Acostumbrábamos a hablarnos muy bajito, casi en susurros. A veces
uno de los dos callaba de repente y miraba de refilón a izquierda y
derecha, presintiendo una presencia acechante, espía. Mis preguntas,
invariablemente las mismas: qué, quién, cuándo, dónde, cómo, por
qué. Y todas esas uves dobles, para mi asombro, qué deleite me
producía, encontraban respuesta en sus labios coloreados de
penumbra, mientras la luz del pitillo subía, bajaba, se atenuaba,
aunque sin llegar jamás a extinguirse. Nuestros encuentros eran
cortos, acelerados, y en un momento dado, súbito parpadeo,
Garganta Profunda desaparecía igual que un prestidigitador.
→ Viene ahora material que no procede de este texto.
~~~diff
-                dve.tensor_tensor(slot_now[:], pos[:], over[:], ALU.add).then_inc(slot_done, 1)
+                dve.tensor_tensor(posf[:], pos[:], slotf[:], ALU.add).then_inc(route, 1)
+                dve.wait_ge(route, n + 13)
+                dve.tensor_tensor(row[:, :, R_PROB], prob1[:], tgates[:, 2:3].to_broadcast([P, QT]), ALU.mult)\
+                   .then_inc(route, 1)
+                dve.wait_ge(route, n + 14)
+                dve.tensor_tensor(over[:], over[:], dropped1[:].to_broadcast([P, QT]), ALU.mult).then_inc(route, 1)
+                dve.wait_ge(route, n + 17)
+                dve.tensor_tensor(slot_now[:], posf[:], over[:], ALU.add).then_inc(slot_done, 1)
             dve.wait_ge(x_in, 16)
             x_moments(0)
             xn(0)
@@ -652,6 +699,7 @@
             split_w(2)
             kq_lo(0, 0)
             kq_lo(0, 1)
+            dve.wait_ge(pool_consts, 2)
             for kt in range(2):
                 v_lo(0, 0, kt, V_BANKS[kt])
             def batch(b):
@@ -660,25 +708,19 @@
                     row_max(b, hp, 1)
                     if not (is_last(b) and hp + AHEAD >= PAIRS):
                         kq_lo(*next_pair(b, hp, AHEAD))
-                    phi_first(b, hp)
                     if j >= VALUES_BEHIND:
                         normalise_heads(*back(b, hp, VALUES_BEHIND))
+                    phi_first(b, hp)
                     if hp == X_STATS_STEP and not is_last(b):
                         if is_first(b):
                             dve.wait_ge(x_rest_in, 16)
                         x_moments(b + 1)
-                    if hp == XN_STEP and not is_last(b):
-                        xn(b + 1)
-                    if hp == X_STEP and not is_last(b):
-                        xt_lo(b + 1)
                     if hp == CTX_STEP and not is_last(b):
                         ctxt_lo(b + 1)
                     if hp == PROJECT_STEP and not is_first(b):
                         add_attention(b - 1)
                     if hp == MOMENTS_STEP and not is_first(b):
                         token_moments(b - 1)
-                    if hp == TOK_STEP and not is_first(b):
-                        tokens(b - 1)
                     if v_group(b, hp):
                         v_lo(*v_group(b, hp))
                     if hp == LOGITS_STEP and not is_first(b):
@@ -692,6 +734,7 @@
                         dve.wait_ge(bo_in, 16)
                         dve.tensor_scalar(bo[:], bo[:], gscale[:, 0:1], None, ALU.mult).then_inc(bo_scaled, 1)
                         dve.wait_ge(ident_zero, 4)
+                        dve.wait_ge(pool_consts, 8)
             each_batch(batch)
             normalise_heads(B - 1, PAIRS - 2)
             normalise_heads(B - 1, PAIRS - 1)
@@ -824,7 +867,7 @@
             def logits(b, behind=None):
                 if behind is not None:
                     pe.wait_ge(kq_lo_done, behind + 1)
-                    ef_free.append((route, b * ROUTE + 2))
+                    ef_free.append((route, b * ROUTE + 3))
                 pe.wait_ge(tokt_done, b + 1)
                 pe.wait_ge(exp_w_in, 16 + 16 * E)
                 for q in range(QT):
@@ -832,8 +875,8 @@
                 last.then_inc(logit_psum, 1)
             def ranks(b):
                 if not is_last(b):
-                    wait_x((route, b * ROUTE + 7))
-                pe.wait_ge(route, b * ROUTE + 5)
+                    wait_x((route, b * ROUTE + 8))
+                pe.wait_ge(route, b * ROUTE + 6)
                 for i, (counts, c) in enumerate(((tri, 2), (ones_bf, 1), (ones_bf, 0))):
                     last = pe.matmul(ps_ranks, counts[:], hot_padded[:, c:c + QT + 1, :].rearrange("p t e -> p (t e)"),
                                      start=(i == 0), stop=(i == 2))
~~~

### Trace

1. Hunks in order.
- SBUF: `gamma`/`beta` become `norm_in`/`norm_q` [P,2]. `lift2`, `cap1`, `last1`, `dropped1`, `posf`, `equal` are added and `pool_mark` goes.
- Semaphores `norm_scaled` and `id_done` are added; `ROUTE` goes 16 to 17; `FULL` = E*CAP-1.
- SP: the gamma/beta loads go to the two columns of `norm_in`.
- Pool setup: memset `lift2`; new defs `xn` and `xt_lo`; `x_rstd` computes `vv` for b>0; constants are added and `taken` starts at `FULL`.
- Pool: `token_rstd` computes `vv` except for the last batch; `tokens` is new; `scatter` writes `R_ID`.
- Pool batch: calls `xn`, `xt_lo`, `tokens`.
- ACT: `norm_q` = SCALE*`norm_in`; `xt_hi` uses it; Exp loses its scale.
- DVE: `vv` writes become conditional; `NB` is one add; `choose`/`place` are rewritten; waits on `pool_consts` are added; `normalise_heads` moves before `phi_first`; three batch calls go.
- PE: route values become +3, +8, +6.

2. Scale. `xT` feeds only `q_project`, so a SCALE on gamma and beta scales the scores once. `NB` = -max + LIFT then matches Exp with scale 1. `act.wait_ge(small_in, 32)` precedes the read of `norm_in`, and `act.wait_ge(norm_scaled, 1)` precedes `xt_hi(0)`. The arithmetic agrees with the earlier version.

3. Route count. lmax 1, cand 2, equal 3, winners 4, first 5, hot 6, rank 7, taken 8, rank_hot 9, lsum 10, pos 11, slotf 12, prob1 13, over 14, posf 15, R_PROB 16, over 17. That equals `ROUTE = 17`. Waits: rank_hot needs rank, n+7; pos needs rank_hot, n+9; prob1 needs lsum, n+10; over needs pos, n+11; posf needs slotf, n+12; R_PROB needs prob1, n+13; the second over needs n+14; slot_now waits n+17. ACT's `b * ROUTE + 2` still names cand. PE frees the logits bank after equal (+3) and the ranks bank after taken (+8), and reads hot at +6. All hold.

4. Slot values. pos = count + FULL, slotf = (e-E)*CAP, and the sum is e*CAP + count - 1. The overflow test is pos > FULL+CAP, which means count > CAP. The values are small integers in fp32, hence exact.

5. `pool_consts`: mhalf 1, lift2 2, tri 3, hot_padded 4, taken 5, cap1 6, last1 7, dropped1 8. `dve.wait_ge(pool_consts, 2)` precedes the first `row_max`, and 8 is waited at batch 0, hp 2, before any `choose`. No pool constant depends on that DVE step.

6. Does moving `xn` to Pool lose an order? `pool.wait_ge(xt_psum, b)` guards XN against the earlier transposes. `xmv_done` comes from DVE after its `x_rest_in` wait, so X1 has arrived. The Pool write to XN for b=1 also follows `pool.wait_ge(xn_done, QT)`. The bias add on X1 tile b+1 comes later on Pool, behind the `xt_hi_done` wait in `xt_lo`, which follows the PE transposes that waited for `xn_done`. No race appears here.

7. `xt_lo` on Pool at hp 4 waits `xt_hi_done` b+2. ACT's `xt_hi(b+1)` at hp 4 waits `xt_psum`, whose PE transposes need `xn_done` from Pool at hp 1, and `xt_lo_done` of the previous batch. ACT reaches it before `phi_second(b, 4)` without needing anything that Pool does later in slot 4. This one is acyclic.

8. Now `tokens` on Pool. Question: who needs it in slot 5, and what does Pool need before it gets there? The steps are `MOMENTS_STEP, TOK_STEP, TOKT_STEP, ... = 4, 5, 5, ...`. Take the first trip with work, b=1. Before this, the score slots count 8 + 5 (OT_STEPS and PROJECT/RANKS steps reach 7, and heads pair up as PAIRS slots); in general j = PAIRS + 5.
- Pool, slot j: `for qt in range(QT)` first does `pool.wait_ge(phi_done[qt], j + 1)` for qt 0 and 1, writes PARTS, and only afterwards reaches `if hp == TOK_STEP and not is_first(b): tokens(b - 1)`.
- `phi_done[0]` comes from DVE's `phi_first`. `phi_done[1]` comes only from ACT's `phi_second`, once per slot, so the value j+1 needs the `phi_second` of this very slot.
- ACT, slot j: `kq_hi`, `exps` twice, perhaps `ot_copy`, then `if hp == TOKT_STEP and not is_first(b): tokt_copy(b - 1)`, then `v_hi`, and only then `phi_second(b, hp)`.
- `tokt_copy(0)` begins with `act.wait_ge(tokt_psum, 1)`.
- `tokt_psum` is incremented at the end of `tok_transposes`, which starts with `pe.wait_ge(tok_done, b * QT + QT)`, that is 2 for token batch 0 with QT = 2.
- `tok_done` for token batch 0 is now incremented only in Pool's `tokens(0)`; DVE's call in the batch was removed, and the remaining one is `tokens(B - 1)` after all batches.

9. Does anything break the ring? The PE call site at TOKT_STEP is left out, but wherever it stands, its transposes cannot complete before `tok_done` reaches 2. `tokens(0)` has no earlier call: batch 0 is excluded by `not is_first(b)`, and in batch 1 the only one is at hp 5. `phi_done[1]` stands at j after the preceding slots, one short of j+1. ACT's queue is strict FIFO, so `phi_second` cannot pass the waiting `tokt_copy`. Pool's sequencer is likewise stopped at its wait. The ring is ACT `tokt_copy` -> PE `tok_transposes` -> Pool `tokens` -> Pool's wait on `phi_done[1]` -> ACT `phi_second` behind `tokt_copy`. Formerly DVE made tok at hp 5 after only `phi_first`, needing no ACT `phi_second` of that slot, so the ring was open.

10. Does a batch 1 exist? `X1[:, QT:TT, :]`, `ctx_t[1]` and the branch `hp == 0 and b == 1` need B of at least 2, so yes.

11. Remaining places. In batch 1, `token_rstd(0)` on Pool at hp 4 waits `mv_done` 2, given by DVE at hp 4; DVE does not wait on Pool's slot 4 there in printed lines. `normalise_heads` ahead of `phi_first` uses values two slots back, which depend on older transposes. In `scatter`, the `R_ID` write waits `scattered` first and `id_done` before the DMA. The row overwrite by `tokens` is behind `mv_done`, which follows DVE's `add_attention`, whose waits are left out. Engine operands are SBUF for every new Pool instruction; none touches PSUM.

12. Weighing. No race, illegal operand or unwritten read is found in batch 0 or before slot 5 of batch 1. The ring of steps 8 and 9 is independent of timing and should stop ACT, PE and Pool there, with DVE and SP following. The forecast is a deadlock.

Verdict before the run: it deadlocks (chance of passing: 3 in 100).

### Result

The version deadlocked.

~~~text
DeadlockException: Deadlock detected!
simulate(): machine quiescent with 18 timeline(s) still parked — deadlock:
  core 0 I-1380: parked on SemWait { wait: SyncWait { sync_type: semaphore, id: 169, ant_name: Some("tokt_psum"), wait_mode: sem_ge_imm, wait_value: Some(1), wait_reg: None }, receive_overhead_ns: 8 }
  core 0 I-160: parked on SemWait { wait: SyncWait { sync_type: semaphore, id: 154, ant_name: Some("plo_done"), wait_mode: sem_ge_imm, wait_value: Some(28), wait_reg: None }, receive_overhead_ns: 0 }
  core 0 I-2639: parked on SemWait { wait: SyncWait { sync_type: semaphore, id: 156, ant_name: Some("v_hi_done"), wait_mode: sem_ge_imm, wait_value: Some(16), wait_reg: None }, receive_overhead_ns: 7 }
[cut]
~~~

Quizá
nunca había estado allí, dudaba yo a veces. Y ya solo, en peligro,
con tanto miedo como sudor bajo mi flequillo, corría escaleras
abajo, huyendo de atacantes invisibles. No me detenía ni siquiera al
pisar la calle sino que seguía trotando hasta la parada de taxis más
cercana, ubicada a varias manzanas del aparcamiento. Recuerdo cómo, durante el trayecto en coche hacia la redacción, giraba
continuamente la cabeza temeroso y buscaba faros enemigos al otro
lado de la trasera del taxi. Únicamente me sabía a salvo en el
periódico, atrincherado frente al brillo fantasmagórico de mi
monitor, mientras daba forma al artículo del día siguiente. Fueron
tiempos difíciles. Entiendo que el director me quitase de escribir
horóscopos.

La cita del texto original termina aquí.